Look below and pull out each line with the word "PORDER".
*** Opening of Data under study ***
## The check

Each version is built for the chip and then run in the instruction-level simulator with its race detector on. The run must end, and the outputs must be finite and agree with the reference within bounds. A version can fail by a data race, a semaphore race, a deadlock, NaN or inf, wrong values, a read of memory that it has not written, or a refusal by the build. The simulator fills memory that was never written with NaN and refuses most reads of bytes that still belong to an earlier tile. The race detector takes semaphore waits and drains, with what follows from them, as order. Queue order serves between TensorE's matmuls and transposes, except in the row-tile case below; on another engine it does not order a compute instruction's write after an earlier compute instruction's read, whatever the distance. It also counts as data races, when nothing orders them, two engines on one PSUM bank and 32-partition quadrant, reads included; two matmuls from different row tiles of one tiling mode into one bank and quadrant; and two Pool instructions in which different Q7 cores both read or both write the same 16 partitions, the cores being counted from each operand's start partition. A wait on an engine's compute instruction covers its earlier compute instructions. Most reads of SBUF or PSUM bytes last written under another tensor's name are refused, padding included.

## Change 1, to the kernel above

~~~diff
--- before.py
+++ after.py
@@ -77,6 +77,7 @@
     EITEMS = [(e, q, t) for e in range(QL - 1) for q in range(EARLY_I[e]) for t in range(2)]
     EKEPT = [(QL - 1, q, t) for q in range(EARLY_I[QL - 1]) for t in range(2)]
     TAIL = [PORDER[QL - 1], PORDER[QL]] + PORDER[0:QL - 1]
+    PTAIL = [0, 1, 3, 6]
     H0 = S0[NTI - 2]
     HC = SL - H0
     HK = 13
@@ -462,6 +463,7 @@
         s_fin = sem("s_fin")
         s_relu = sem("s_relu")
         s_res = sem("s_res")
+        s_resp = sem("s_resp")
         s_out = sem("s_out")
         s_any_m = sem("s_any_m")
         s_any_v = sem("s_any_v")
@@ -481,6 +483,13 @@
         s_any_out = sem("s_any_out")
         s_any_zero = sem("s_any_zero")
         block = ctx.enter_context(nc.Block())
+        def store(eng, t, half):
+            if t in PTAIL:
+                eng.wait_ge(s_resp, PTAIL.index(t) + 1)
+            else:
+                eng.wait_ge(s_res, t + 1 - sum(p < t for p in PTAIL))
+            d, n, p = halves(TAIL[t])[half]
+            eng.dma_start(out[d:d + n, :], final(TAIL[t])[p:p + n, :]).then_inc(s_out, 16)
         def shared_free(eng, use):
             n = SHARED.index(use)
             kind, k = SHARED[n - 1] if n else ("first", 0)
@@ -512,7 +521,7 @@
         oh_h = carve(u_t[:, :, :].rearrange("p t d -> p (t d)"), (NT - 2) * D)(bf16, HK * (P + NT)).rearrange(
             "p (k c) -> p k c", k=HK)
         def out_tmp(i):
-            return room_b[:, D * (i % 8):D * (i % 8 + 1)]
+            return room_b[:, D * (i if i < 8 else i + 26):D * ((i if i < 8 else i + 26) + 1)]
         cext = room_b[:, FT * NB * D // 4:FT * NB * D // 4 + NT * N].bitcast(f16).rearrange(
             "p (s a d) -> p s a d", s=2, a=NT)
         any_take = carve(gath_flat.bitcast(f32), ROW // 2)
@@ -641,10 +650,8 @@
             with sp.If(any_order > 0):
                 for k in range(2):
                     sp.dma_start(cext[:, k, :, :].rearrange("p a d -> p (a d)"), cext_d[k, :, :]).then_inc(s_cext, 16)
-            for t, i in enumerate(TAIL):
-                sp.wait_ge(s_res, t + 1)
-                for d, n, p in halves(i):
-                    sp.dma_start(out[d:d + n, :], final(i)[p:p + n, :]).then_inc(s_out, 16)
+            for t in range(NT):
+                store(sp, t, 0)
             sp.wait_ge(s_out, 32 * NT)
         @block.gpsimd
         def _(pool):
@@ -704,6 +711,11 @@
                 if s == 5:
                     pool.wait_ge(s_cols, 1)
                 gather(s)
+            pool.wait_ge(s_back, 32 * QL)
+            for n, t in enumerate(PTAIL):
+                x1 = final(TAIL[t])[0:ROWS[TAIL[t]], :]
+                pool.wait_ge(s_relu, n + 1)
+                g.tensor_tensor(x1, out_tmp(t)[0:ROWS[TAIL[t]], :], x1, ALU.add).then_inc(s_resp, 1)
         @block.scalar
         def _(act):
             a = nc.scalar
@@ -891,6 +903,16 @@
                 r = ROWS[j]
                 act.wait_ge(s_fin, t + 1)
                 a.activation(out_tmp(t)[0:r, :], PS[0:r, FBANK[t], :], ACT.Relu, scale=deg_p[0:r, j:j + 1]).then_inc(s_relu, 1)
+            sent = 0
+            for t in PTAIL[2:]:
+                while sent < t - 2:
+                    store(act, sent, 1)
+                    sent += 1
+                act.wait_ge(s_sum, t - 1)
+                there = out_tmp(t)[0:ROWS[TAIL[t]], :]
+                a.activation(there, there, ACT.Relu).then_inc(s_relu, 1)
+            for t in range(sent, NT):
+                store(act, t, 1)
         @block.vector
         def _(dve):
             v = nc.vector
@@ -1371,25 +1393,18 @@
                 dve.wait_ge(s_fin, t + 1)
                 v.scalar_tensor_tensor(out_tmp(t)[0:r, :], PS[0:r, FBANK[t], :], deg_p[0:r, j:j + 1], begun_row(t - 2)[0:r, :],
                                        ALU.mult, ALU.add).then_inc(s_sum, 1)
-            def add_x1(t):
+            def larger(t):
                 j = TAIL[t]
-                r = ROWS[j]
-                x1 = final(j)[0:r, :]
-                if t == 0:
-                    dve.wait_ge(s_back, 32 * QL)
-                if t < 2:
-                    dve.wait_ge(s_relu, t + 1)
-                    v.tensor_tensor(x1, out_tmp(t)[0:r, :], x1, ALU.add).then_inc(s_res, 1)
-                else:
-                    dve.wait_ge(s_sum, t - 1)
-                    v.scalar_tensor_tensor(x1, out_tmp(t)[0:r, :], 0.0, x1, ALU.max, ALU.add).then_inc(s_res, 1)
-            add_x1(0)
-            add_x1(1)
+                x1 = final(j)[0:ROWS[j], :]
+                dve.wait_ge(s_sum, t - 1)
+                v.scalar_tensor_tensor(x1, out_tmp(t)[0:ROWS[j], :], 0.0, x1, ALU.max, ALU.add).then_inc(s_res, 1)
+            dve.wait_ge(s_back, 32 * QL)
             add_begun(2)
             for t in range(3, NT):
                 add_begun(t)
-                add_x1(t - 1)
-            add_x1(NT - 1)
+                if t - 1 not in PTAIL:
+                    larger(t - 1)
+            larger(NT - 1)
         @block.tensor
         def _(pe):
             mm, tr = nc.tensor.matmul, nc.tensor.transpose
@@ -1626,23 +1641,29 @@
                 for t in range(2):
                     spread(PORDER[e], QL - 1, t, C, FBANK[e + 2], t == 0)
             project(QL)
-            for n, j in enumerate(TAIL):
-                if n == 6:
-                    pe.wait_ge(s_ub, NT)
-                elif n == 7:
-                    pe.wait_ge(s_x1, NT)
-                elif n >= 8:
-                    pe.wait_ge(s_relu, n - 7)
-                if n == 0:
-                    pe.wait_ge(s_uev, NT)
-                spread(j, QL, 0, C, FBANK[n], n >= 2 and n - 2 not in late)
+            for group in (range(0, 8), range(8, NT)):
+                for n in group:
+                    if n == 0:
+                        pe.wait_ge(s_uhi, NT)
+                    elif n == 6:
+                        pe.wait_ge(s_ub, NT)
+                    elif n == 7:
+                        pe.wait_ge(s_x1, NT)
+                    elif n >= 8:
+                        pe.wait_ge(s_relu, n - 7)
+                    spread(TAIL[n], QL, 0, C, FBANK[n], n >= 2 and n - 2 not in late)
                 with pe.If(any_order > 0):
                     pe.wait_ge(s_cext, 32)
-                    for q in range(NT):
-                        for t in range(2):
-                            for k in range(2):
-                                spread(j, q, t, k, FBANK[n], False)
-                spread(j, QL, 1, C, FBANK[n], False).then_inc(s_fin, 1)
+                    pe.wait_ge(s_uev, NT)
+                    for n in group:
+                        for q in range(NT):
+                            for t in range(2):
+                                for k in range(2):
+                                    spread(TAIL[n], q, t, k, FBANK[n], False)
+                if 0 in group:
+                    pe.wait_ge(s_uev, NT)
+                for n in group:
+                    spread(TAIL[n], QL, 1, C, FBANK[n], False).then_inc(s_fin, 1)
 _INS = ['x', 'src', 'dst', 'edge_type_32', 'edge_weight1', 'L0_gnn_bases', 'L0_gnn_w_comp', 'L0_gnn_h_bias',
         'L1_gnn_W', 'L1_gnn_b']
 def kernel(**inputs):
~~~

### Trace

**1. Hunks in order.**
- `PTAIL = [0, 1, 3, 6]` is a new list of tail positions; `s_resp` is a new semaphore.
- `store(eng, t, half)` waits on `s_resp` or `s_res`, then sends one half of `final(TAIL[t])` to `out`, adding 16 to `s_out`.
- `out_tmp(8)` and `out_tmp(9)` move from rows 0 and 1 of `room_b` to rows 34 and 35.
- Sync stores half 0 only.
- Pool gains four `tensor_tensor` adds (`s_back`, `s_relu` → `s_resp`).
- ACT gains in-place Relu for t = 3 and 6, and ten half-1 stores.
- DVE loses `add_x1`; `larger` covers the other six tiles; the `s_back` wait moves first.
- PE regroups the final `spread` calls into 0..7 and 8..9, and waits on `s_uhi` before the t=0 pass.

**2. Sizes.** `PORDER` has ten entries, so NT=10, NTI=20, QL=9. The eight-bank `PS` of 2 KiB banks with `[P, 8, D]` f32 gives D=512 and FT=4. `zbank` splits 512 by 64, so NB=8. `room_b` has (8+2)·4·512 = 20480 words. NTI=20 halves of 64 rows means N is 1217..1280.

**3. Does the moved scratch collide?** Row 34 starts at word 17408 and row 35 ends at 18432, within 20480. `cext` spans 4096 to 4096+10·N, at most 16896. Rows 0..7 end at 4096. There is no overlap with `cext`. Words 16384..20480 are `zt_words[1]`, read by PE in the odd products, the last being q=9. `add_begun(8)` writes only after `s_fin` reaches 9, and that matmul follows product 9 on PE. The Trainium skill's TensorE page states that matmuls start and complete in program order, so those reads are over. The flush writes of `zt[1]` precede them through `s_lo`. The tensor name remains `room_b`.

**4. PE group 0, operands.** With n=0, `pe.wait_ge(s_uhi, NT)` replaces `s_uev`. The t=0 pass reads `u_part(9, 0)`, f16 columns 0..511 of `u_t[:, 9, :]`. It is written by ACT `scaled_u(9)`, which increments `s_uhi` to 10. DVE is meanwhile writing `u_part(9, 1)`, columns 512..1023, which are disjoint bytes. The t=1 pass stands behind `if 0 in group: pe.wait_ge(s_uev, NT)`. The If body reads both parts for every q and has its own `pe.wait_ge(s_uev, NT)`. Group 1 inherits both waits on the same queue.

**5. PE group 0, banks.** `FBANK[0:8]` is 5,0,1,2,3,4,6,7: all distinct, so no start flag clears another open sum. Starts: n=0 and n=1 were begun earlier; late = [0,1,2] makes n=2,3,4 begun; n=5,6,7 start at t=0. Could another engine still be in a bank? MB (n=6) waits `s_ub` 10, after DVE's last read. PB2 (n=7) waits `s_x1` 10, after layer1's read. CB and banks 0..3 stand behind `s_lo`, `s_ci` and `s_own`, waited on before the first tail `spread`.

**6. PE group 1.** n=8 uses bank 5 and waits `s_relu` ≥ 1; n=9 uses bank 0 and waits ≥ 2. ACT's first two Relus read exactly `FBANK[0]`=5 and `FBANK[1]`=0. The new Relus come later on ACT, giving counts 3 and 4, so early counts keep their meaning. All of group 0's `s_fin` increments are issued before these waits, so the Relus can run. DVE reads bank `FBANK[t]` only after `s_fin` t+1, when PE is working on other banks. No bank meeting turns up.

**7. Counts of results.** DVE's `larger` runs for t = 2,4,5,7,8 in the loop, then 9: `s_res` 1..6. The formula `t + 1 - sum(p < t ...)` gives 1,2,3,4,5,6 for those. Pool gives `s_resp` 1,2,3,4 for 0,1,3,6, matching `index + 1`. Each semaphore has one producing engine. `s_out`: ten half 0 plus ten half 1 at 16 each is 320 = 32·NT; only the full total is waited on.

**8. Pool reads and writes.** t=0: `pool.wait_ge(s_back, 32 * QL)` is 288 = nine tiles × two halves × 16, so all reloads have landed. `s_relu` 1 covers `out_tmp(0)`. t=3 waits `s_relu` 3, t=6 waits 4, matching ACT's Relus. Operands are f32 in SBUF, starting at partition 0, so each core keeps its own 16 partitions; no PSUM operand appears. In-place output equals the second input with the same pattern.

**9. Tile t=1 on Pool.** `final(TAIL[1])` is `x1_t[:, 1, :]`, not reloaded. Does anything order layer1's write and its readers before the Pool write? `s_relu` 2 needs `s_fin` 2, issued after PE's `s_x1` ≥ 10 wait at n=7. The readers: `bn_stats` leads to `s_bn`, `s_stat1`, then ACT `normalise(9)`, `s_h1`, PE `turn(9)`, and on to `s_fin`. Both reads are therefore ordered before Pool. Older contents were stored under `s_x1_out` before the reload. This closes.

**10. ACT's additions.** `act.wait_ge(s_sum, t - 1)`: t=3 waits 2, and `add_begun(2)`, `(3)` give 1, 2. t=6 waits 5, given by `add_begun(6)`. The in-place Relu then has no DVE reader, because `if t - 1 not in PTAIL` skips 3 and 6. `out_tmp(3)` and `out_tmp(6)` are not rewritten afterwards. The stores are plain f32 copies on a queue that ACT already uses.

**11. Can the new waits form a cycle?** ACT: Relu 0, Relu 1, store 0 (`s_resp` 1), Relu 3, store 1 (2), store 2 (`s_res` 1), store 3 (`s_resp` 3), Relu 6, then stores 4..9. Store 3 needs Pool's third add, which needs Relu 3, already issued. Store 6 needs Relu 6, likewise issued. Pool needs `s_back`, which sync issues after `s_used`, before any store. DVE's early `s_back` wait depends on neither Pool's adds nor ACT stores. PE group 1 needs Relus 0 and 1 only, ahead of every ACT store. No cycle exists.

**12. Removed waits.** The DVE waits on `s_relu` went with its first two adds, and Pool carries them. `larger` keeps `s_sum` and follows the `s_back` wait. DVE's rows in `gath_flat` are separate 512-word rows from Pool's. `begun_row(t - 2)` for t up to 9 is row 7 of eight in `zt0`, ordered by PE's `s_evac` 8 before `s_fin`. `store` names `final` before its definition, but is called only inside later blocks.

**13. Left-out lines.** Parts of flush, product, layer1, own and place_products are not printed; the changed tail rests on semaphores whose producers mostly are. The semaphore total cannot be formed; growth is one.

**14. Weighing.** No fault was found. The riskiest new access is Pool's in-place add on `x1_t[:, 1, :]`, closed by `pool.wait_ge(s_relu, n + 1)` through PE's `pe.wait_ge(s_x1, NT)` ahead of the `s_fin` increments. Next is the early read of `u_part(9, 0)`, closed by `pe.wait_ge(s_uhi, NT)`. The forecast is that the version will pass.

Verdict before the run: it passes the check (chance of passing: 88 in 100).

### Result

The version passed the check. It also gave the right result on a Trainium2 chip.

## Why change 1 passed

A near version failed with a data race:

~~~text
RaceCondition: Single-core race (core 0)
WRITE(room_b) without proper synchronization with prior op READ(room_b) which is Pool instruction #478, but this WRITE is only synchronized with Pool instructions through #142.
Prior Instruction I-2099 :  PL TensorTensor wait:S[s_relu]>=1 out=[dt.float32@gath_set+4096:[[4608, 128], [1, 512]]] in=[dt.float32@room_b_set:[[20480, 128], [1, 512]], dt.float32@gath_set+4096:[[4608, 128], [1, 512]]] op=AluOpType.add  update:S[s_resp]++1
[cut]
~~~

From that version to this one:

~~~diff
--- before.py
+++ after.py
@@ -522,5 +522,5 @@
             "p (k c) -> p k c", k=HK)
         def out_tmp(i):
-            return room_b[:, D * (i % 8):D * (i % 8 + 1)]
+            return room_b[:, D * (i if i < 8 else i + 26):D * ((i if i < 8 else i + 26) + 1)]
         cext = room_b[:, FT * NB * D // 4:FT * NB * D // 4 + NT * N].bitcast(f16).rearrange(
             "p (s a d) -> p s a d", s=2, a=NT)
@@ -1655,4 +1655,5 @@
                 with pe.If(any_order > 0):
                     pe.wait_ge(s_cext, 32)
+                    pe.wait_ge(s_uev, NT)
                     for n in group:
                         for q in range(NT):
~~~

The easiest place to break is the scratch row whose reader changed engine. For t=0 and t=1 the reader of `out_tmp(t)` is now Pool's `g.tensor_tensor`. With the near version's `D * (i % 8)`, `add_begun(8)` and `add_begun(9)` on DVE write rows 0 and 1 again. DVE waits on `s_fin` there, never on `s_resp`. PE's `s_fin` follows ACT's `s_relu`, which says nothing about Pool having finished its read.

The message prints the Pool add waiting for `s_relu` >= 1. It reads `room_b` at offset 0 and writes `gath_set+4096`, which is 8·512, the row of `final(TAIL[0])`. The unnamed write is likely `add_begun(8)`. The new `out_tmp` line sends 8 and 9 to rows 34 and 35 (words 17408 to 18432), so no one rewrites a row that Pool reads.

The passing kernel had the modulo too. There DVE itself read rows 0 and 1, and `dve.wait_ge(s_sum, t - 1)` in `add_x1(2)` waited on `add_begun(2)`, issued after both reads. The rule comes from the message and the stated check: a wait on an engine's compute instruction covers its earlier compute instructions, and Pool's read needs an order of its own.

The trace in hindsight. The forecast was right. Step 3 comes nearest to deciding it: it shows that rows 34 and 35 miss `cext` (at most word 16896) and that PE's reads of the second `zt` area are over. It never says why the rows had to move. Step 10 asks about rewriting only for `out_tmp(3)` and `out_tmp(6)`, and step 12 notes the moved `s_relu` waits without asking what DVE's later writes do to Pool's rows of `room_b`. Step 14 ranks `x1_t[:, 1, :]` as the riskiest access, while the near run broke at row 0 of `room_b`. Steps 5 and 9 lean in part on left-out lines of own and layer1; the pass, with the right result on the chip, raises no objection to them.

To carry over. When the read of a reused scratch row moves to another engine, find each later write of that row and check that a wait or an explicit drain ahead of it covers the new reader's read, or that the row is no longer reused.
*** Close of Data under study ***
Answer to this problem
     TAIL = [PORDER[QL - 1], PORDER[QL]] + PORDER[0:QL - 1]
                     spread(PORDER[e], QL - 1, t, C, FBANK[e + 2], t == 0)
**2. Sizes.** `PORDER` has ten entries, so NT=10, NTI=20, QL=9. The eight-bank `PS` of 2 KiB banks with `[P, 8, D]` f32 gives D=512 and FT=4. `zbank` splits 512 by 64, so NB=8. `room_b` has (8+2)·4·512 = 20480 words. NTI=20 halves of 64 rows means N is 1217..1280.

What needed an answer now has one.